DPR suspends Capital Oil, Sahara Petroleum and others From Importing Fuel
The Department of Petroleum Resources (DPR), the apex regulator of Nigeria’s oil and gas industry appears to have woken up from its long years of slumber as it has suspended the importation permit of six petrol depots in Lagos and Calabar for selling Premium Motor Spirit (PMS), otherwise called petrol, above the official ex-depot price of N77.66 per litre.
Other companies whose permit were suspended are Samon Petroleum, Fynefield Petroleum in Calabar, Cross River State and Stallionaire Petroleum in Lagos. The regulatory body alleged that the companies sold fuel above the government regulated price of N77.66k at the depot.
The DPR also slammed N10 million fine on each of the companies and directed the Petroleum Product Pricing Regulatory Agency (PPPRA) to revoke the companies’ allocations.
The DPR said it had put in place all necessary machinery to curb all incidents of profiteering, hoarding and other unwholesome practices by operators.
“The public is hereby advised to shun panic buying and report any noticeable infraction
to the DPR office nearest to them,” the statement said.
The action was the first time in a decade that the organisation would apply sanctions of such magnitude on erring operators, who allegedly shortchanged Nigerians, especially during the period of crisis.

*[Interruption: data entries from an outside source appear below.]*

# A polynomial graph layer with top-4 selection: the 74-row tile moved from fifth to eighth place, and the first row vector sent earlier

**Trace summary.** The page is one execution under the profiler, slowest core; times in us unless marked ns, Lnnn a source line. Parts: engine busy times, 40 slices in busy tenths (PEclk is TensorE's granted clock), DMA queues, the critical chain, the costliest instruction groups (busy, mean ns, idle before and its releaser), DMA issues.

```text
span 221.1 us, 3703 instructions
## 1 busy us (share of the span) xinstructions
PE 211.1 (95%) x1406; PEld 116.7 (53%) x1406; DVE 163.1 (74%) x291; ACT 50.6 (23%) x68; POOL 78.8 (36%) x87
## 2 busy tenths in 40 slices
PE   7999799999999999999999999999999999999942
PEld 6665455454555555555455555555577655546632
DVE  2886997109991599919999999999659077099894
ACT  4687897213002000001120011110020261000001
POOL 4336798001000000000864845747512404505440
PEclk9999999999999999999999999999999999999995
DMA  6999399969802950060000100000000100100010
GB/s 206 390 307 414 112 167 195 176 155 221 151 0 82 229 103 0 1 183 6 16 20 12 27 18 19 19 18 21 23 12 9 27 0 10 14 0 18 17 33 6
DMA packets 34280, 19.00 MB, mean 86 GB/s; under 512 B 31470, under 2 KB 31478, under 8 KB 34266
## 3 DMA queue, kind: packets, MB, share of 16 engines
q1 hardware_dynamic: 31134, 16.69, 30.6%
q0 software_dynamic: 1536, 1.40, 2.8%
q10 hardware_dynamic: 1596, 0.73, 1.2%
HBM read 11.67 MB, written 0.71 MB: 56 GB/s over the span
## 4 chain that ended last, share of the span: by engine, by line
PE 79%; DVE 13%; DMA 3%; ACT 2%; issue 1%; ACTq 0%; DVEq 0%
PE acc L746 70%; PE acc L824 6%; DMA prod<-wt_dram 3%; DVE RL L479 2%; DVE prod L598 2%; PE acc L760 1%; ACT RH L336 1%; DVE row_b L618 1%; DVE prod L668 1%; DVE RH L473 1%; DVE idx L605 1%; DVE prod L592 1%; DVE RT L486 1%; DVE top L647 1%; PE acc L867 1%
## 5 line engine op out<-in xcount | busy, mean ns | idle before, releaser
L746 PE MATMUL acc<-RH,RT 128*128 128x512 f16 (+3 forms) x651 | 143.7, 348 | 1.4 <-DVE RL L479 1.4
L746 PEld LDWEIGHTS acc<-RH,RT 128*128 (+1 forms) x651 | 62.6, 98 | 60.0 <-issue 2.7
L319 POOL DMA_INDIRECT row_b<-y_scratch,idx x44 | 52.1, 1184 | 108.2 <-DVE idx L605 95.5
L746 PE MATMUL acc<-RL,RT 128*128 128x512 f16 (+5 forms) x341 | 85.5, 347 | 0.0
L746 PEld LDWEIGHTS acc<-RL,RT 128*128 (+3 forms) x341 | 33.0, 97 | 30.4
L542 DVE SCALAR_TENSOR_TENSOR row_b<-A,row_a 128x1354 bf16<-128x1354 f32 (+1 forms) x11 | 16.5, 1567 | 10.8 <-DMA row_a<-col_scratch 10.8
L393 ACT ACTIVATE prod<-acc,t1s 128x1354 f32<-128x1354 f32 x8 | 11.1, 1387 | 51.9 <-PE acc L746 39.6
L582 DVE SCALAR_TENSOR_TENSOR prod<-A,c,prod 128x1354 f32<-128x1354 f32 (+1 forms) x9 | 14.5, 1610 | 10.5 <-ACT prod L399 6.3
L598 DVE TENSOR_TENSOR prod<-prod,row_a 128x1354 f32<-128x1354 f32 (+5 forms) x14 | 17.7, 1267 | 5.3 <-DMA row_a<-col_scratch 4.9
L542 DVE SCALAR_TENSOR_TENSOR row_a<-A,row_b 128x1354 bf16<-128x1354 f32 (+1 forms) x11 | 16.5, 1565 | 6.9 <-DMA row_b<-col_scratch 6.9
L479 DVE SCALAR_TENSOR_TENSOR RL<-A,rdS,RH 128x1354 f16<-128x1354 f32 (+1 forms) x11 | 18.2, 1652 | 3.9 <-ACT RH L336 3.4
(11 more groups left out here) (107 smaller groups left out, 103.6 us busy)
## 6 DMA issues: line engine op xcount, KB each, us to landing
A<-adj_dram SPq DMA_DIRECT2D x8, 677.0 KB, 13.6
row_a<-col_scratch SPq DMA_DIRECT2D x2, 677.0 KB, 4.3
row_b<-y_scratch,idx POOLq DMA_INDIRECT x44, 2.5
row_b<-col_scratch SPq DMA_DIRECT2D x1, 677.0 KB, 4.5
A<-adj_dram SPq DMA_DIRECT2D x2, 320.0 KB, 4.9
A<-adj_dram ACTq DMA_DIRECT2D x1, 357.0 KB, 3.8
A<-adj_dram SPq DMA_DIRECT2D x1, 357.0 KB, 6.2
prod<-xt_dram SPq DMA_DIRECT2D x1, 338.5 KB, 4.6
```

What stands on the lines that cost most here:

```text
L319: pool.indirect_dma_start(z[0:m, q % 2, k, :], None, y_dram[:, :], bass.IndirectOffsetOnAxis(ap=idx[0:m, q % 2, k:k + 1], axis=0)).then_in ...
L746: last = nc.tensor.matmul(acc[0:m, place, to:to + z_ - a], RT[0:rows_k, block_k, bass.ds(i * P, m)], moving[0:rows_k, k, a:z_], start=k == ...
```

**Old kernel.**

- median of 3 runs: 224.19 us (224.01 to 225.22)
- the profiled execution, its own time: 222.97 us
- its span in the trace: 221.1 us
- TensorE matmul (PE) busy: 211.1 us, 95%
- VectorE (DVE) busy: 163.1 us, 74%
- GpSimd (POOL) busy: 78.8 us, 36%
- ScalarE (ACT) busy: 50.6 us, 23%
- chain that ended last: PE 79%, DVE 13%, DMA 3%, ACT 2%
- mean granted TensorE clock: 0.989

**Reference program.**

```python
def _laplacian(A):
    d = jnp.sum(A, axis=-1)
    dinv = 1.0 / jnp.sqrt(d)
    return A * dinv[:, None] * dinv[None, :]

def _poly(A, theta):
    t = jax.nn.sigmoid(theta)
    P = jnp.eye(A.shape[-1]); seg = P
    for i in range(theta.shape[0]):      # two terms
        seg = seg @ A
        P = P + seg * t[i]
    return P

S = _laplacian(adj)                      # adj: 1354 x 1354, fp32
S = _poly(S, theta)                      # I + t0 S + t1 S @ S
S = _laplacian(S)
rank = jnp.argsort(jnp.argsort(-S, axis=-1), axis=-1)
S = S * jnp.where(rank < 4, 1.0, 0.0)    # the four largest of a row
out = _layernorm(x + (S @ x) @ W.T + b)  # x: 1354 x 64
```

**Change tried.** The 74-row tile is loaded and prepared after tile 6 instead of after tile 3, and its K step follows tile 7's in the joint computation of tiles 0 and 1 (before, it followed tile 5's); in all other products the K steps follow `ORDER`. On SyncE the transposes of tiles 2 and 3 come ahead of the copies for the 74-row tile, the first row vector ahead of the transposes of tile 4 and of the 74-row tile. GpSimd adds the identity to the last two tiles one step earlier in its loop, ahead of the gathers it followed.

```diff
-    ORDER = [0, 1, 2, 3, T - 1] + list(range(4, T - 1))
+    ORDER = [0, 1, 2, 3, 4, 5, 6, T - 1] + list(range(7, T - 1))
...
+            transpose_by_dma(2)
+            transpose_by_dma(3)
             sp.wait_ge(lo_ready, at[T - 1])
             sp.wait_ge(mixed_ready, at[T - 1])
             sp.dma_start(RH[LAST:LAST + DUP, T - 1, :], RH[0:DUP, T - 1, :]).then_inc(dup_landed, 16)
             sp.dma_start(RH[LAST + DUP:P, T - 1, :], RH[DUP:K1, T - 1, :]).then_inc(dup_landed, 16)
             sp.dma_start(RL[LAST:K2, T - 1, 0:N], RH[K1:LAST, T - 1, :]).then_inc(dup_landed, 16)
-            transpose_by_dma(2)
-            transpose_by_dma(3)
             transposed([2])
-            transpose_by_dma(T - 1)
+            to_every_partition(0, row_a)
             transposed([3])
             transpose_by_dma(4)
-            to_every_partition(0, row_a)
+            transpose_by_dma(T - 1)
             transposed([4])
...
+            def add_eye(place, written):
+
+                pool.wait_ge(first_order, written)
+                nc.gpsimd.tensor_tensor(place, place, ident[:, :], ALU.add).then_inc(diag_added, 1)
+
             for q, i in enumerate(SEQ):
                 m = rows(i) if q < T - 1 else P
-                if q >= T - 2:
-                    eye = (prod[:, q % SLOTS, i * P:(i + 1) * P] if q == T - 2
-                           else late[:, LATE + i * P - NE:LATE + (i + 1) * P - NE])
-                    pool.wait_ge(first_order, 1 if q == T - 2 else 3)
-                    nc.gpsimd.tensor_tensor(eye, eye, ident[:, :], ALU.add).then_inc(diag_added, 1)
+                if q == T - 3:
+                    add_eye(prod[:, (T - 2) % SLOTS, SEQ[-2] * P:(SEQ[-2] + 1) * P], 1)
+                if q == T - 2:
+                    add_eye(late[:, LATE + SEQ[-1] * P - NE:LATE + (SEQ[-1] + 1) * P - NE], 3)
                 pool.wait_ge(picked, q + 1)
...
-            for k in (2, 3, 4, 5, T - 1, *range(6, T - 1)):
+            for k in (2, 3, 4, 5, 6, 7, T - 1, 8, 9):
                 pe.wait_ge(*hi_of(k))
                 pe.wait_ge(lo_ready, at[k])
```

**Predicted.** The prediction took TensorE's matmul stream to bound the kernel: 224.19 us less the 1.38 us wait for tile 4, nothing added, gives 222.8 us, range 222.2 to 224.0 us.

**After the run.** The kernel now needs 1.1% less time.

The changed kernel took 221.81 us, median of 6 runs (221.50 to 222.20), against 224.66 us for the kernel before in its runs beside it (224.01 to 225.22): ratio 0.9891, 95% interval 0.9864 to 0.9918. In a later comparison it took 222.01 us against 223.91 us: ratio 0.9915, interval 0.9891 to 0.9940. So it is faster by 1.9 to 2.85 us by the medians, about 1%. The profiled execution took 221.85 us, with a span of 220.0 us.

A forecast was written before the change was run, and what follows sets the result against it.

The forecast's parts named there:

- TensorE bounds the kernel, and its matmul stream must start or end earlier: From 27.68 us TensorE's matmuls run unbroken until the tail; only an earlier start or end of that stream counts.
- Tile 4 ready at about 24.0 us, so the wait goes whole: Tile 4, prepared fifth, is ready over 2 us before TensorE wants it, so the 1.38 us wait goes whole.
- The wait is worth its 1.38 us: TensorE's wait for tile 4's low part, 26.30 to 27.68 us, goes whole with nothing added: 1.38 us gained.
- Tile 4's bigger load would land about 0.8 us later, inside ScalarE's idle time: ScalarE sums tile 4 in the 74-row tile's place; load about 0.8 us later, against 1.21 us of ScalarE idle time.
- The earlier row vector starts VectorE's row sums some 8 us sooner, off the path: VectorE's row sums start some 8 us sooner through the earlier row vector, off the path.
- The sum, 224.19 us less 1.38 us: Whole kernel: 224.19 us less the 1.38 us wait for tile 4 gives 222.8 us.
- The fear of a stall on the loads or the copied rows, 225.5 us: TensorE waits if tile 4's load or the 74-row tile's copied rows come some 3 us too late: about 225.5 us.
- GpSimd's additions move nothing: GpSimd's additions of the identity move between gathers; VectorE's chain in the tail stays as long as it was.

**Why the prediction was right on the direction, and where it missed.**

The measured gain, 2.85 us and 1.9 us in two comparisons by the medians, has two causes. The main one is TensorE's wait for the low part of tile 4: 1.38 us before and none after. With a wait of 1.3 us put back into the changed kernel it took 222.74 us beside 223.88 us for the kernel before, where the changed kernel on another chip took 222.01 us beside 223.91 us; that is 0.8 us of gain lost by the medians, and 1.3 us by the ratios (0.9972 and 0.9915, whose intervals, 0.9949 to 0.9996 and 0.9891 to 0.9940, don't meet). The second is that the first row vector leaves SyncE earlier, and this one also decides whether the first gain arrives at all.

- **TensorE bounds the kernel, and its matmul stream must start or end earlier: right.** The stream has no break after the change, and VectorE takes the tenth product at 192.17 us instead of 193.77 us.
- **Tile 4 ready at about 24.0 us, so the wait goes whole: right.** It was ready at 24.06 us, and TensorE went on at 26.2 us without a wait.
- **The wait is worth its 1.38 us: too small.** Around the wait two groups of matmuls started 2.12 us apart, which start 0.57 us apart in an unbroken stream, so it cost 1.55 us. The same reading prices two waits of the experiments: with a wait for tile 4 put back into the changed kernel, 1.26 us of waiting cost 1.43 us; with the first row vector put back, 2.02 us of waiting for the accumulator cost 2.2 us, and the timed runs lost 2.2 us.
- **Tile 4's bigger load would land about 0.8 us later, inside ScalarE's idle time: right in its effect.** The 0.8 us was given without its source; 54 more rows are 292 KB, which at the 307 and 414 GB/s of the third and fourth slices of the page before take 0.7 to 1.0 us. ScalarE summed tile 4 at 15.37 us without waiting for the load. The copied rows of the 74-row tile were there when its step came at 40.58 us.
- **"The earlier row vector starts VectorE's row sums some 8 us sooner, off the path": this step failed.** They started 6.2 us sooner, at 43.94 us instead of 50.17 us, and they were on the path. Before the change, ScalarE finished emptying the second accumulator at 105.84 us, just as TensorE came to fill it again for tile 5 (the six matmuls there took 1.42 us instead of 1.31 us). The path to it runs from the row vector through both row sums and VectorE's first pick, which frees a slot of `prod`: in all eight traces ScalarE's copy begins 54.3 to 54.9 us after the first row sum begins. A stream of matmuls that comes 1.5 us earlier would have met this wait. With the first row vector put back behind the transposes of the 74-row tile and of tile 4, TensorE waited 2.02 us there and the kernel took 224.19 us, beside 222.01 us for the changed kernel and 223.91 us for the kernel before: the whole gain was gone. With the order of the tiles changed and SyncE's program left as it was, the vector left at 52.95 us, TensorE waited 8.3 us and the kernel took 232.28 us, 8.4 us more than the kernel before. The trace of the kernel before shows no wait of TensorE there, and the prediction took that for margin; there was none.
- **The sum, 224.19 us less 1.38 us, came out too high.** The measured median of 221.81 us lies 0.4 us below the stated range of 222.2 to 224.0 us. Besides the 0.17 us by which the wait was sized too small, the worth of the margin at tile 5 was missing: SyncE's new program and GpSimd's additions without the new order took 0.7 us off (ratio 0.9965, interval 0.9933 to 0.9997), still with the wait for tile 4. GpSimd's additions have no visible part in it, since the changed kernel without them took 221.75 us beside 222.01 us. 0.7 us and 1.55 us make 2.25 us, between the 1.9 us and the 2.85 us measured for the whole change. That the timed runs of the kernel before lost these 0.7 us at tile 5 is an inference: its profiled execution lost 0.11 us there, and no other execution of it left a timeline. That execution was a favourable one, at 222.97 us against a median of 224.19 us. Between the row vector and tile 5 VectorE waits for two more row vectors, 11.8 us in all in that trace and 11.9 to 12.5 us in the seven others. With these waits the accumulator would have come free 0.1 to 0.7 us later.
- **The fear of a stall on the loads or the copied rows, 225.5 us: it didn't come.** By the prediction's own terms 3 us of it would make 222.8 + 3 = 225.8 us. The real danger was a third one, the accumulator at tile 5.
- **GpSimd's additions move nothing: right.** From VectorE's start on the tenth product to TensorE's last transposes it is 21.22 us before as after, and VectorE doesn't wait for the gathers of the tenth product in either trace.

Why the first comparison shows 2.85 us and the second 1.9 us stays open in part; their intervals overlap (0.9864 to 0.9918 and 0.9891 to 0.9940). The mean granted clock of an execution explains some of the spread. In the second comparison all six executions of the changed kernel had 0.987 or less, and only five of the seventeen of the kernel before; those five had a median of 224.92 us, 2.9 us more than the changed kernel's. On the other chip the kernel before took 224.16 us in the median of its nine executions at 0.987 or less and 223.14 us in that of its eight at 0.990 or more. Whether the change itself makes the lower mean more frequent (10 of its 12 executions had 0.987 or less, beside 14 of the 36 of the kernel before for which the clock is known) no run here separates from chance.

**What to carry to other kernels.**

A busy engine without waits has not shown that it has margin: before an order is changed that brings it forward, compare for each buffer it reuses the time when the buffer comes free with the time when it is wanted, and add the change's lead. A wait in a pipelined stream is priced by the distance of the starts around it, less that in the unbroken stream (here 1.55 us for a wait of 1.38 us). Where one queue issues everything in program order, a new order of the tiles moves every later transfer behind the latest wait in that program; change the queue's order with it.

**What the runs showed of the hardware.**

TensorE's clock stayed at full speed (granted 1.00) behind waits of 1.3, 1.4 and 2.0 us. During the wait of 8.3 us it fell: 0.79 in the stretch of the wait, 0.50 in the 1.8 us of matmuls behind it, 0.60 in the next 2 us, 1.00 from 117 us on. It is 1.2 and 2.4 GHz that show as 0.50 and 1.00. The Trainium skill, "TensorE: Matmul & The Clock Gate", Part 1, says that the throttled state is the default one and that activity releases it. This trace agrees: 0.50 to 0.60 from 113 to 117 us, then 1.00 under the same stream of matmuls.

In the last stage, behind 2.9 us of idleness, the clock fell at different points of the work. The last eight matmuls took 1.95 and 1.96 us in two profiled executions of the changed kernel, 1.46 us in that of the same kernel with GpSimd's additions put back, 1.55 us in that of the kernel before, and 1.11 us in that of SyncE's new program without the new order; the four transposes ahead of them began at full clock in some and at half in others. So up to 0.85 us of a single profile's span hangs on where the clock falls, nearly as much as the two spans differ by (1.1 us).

The agency has over the years demonstrated lack of capacity to regulate the depot owners, who sell products at exorbitant prices to retail outlets and has concentrated efforts in sanctioning the filling stations that sell above official prices, despite the fact that they also buy above the official prices at the depots.

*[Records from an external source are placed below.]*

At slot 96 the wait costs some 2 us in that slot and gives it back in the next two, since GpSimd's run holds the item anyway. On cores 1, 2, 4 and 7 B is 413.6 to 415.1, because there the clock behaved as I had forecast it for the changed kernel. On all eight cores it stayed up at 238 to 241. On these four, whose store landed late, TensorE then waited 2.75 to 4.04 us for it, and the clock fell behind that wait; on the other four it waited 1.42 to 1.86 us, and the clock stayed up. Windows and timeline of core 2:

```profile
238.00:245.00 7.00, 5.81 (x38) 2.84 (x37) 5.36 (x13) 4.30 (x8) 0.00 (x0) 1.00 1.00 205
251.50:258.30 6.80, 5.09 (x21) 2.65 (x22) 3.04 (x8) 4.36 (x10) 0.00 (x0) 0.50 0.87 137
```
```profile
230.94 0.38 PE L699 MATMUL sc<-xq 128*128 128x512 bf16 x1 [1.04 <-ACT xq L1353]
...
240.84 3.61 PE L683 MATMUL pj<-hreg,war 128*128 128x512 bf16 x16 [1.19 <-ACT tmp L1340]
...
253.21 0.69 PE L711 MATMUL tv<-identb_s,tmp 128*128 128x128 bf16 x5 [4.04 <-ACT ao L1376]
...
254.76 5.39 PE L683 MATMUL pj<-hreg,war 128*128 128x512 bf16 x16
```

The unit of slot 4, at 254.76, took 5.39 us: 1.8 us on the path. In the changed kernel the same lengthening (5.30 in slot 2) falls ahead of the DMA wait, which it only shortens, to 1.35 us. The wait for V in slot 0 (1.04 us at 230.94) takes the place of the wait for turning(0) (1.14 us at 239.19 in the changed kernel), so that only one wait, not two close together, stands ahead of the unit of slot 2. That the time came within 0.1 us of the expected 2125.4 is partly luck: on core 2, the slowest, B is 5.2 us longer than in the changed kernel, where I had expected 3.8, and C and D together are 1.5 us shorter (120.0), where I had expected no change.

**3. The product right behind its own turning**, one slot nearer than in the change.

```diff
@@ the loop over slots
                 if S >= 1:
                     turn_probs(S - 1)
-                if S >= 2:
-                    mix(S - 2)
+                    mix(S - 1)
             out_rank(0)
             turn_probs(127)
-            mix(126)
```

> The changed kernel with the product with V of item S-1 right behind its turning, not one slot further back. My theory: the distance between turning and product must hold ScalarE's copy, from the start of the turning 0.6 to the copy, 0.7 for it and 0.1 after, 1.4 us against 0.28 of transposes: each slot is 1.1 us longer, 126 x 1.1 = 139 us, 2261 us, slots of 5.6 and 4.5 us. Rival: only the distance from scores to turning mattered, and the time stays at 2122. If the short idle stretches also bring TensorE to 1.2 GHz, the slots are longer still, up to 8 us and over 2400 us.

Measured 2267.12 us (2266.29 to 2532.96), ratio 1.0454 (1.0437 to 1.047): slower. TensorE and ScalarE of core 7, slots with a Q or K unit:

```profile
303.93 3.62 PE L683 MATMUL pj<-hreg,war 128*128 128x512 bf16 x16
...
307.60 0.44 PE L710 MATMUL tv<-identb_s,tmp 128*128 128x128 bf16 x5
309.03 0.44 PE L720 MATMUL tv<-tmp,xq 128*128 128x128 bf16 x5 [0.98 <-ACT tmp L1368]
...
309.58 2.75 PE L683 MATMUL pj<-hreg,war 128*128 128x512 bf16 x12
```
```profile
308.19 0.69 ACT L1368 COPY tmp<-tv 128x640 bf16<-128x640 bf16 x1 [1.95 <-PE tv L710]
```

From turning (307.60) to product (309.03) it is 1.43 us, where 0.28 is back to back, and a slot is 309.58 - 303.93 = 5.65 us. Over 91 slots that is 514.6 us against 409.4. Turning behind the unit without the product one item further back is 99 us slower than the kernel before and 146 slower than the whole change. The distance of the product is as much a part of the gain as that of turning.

But citing its powers under the Petroleum Control Act of 1967 and the Petroleum Act of 1969 (as amended), the agency in a circular with reference number PI/PAD/25/Vol.1/360 of December 11, 2015, stated that the importation permit of the six depots had been suspended for three months for selling PMS above the stipulated official price of N77.66.
According to the agency, Folawiyo was sanctioned for allowing Sahara Petroleum to use its depot to breach the stipulated price.
The level of involvement of Capital Oil was not clear as the company does not import petrol but is only used by the Pipeline Products and Marketing Company (PPMC), a subsidiary of the Nigerian National Petroleum Corporation (NNPC) and other marketers to sell their imported products.